Es fundamental que esta verdad histórica se cuente y se honre. Que aprendamos de ella para no repetirla. Que esta cifra, 18.677, no vuelva a estar en nuestra historia.
Han sido días paradójicos con respecto a la niñez en Colombia. Por un lado, celebramos que el Congreso aprobara la Ley que prohíbe el matrimonio infantil y las uniones tempranas forzadas, promovida por la representante Jennifer Pedraza, un paso esencial e histórico para proteger a los menores de estas prácticas aberrantes. Al mismo tiempo, se desata un debate público por la canción +57, que trivializa la explotación de niñas en sus letras. Y a esto se suma la imputación de la Jurisdicción Especial para la Paz (JEP) a seis exmiembros del secretariado de las FARC por crímenes de lesa humanidad y de guerra, incluyendo reclutamiento de menores, tortura y esclavitud sexual. Ya era hora.
La cifra que establece la JEP es escalofriante: 18.677 niños que en lugar de vivir una niñez de aprendizajes y juegos fueron forzados a cargar un fusil, instrumentalizados en un conflicto que no les pertenecía. El horror que la guerra ha causado a estos menores y a sus familias es incalculable: la violencia ha cercenado miles de sueños y apagado la esperanza de varias generaciones que podrían haber trabajado por el desarrollo de nuestro país.
La magistrada Catalina Díaz subrayó el valor de este fallo al señalar que “estas imputaciones no solo buscan justicia, sino que representan el compromiso del Estado por dar voz a las víctimas más vulnerables: los niños”. Hasta ahora, la JEP había enfocado gran parte de sus esfuerzos en los crímenes de los “falsos positivos”, pero esta es la primera imputación que toca directamente a exlíderes de las FARC.

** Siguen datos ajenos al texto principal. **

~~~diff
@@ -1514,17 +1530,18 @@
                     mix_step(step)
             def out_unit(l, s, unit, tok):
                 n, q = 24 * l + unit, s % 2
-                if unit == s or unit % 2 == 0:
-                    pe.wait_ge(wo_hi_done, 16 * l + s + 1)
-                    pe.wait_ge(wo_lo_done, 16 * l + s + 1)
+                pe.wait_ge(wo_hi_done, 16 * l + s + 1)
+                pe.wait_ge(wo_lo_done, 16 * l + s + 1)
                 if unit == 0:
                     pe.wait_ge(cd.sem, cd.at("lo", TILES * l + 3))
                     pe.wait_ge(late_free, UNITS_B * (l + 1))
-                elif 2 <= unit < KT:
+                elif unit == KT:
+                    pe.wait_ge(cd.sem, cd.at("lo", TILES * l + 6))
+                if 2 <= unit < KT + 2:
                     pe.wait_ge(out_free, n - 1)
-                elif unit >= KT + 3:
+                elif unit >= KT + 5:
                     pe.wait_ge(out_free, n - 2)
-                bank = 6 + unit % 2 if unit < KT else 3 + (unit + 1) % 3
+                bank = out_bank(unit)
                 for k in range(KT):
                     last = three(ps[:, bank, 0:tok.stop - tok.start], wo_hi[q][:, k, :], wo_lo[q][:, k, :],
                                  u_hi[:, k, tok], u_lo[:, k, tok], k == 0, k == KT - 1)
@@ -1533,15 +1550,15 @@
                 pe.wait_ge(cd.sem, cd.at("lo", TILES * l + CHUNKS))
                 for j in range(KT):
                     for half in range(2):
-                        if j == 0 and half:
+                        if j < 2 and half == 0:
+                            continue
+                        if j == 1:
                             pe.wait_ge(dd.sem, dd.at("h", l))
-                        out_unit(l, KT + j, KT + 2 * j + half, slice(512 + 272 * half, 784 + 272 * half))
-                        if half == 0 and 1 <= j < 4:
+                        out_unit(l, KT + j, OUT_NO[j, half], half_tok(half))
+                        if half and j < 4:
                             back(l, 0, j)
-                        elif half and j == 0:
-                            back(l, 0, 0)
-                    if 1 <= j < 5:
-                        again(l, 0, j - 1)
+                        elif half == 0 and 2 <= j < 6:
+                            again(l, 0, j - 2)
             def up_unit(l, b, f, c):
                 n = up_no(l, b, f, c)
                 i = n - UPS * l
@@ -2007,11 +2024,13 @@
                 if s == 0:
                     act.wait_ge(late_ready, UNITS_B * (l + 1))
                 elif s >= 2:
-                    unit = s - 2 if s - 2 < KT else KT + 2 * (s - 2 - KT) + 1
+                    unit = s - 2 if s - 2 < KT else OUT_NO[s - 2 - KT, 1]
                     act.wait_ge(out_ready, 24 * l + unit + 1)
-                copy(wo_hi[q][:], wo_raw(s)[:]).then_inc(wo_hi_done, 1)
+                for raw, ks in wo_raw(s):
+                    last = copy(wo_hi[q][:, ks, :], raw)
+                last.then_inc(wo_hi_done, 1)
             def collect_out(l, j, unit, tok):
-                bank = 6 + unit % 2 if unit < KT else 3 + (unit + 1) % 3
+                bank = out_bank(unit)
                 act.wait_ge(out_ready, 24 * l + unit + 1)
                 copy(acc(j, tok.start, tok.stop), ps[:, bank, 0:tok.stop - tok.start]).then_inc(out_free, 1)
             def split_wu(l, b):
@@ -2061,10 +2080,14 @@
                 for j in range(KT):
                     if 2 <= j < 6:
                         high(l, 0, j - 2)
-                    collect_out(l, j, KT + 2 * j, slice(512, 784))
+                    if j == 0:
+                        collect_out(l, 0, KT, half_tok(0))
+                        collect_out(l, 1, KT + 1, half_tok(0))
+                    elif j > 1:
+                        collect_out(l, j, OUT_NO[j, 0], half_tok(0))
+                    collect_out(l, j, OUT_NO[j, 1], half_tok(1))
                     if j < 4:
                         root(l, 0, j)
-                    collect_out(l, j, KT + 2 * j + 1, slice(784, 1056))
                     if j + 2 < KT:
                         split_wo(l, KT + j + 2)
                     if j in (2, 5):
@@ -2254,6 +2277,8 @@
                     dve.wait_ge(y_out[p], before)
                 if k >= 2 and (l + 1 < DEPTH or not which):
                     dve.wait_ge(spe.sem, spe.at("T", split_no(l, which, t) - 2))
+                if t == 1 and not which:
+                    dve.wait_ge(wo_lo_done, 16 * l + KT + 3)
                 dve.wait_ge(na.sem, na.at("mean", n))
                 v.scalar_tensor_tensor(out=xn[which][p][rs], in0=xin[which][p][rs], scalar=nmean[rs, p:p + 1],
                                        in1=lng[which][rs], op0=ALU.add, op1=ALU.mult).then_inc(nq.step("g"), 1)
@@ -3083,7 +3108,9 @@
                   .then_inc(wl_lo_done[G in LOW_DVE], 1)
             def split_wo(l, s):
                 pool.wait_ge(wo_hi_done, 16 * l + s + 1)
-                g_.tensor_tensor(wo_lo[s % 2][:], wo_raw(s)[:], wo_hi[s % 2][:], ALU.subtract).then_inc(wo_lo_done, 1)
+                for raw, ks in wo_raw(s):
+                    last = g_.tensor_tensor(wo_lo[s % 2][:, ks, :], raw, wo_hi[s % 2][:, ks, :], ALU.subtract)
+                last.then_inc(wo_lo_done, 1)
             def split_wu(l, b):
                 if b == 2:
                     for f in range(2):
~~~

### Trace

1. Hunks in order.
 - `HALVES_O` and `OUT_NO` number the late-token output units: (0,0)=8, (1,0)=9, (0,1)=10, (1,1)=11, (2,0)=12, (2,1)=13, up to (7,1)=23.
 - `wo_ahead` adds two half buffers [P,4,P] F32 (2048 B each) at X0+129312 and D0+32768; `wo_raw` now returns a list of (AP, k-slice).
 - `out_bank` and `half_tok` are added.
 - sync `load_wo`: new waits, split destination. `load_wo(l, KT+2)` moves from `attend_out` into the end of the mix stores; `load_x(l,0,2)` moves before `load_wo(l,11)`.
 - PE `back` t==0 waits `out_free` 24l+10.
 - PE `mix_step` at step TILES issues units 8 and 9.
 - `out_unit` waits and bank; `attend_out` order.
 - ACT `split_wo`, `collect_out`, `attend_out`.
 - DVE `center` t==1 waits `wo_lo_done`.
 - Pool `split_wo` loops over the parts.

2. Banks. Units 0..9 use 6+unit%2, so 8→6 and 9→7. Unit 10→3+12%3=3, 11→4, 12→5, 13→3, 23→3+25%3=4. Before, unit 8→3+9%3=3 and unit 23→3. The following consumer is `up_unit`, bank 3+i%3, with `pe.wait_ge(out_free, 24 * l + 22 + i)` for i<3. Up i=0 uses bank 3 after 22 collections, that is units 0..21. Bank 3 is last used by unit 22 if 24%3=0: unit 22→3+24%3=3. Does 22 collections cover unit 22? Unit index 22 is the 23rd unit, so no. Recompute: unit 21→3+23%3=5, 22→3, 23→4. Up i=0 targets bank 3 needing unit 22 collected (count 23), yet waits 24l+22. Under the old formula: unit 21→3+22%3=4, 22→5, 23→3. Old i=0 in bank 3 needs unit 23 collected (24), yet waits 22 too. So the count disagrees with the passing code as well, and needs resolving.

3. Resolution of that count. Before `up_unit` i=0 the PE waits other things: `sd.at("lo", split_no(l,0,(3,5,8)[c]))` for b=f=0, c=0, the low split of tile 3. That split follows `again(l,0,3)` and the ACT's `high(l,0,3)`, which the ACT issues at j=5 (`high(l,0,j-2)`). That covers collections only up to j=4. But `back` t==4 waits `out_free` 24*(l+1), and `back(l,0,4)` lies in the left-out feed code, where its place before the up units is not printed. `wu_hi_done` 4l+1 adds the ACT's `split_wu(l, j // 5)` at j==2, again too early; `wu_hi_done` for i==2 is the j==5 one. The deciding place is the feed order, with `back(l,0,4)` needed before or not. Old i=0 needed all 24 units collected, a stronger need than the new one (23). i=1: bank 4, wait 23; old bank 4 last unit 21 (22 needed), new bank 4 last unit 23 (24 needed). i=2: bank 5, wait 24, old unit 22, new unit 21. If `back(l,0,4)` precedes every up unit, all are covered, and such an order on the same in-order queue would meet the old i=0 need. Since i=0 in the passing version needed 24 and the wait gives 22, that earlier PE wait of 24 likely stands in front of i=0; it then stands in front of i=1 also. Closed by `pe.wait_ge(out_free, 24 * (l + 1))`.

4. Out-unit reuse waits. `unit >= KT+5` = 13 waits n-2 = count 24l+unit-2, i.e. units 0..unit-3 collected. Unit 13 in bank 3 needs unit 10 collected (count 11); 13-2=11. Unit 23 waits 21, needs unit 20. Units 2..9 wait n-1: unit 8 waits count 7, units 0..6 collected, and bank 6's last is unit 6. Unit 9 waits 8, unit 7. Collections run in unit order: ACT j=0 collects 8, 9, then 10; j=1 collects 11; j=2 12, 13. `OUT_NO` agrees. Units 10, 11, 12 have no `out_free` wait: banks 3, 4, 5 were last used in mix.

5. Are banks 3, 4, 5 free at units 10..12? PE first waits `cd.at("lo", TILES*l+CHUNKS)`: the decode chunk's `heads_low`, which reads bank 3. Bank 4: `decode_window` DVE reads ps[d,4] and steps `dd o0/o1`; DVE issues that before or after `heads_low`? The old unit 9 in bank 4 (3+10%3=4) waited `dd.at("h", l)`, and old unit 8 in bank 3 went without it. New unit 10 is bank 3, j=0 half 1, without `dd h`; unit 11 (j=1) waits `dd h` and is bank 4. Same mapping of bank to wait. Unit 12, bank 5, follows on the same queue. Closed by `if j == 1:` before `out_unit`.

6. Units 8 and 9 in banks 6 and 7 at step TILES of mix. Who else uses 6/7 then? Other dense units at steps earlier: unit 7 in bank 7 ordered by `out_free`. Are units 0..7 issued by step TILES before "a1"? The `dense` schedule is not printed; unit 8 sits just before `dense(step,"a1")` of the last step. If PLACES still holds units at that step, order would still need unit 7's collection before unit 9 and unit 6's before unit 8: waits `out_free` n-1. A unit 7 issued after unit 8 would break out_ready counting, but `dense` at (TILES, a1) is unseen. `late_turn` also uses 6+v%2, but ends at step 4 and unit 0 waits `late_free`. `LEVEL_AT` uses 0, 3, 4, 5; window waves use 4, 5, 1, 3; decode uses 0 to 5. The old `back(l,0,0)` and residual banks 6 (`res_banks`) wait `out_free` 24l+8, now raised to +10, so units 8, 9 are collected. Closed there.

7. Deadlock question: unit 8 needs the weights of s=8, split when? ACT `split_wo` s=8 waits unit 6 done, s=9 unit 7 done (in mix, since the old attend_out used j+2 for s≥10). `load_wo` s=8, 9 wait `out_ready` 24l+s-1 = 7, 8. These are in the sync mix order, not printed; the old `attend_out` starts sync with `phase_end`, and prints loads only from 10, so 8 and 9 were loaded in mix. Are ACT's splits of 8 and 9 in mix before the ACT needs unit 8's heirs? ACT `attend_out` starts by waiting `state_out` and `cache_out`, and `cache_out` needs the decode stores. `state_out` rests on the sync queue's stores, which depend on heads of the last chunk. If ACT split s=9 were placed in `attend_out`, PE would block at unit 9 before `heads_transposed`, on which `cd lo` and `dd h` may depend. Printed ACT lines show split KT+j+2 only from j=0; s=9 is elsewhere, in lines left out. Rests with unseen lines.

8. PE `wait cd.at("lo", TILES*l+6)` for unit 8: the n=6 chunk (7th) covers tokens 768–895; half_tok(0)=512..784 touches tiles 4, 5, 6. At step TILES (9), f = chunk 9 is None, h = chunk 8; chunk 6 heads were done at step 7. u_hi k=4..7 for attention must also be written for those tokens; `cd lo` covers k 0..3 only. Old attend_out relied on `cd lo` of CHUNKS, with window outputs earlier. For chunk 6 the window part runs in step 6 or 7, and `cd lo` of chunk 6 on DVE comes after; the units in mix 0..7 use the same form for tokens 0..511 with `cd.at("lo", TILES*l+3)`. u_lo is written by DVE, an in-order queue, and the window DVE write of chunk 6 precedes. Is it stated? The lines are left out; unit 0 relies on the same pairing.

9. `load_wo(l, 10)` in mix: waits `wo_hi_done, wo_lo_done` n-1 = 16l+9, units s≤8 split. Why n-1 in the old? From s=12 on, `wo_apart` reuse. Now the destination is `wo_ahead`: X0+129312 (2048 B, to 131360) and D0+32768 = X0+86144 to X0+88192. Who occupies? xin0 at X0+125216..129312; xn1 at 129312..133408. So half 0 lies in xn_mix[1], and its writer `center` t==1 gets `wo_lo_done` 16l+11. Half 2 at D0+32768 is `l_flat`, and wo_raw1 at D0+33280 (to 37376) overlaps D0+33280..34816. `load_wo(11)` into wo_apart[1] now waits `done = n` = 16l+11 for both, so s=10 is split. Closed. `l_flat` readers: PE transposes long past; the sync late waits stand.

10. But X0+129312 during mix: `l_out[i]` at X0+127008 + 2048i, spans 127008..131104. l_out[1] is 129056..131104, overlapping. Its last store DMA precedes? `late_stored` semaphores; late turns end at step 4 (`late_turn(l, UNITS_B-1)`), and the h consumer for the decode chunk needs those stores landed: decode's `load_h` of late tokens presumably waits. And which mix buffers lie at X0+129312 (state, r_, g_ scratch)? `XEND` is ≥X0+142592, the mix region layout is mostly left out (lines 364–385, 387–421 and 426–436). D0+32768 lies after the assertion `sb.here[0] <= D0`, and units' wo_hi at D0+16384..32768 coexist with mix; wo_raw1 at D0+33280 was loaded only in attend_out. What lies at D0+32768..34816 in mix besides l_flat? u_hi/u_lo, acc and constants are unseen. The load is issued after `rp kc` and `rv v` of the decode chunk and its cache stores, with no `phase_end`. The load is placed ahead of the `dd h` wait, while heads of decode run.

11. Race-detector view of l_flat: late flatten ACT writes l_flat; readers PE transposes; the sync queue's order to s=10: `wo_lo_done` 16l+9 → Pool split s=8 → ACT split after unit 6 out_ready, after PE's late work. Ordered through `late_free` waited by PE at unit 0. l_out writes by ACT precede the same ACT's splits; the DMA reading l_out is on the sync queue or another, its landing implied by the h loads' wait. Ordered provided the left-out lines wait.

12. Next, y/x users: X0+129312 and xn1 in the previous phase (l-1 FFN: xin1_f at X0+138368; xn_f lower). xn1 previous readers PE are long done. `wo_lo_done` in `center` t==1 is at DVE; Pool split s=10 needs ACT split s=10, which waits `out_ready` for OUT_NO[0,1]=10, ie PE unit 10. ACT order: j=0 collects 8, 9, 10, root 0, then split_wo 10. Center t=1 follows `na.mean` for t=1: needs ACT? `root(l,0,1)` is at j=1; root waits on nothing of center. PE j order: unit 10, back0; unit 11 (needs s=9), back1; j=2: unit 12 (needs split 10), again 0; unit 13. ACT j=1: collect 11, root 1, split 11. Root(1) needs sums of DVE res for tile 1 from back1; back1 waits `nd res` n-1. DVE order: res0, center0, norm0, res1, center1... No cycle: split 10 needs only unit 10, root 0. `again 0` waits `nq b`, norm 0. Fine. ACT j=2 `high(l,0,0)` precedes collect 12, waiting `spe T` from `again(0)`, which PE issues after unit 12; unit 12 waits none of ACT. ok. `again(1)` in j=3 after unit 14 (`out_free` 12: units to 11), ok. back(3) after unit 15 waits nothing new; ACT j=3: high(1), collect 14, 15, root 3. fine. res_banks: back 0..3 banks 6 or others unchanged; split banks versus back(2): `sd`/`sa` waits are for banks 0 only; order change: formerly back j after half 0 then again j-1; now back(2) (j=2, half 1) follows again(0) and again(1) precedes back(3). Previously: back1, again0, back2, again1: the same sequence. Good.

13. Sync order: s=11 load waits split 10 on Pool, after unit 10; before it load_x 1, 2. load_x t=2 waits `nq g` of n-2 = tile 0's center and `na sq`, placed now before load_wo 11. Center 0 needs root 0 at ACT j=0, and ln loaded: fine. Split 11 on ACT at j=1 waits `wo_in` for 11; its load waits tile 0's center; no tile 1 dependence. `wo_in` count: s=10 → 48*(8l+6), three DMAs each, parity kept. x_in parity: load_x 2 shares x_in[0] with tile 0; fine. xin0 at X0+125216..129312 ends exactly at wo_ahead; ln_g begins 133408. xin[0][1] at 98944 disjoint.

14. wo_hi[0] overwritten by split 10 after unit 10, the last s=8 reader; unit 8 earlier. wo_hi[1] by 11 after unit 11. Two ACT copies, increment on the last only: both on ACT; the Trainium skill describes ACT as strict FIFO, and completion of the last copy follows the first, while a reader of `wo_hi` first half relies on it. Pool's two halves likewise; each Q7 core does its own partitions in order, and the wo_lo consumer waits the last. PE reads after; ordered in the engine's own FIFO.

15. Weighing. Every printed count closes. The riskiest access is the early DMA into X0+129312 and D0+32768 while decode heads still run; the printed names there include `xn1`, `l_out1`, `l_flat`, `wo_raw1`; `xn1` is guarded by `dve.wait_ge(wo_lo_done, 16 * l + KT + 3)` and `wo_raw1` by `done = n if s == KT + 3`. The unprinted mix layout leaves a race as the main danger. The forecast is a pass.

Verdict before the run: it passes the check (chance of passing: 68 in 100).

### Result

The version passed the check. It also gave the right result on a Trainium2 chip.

En el caso de los niños indígenas, esta práctica criminal añade otra dimensión trágica. De acuerdo con la JEP, para muchos de ellos el reclutamiento significó abandonar su lengua y tradiciones, enfrentando un proceso de “castellanización” forzada en las filas guerrilleras. Como relató un joven del pueblo Hitnü, las dinámicas de violencia del país han acelerado la extinción de su comunidad, de sus raíces, de su propia cosmogonía. Una realidad dolorosa y una profunda pérdida que se ha ignorado y subestimado por demasiado tiempo.
Que llegue la verdad es un hecho necesario para ayudar al duelo y aliviar, si es posible, el dolor de miles de familias. Sin embargo, y entendiendo que este proceso hace parte de los actos de reparación contemplados en el Acuerdo de Paz de 2016 y que cualquier sanción a los responsables siempre parecerá pequeña, la misión que nos corresponde es ayudar al necesario proceso de sanación, garantizar la no repetición y exigir que se controle, definitivamente, a quienes persisten en estos crímenes de lesa humanidad. Ninguna condena será suficiente.
Es fundamental que esta verdad histórica se cuente y se honre. Que aprendamos de ella para no repetirla. Que esta cifra, 18.677, no vuelva a estar en nuestra historia.
Hoy, más que nunca, debemos recordar que la niñez es sagrada y que ningún niño debería ser arrancado de su familia para convertirse en un guerrero. La Colombia que queremos construir debe abrazar esta lección, recordarla y comprometerse con la paz y el respeto por la infancia. Son niños, no guerreros.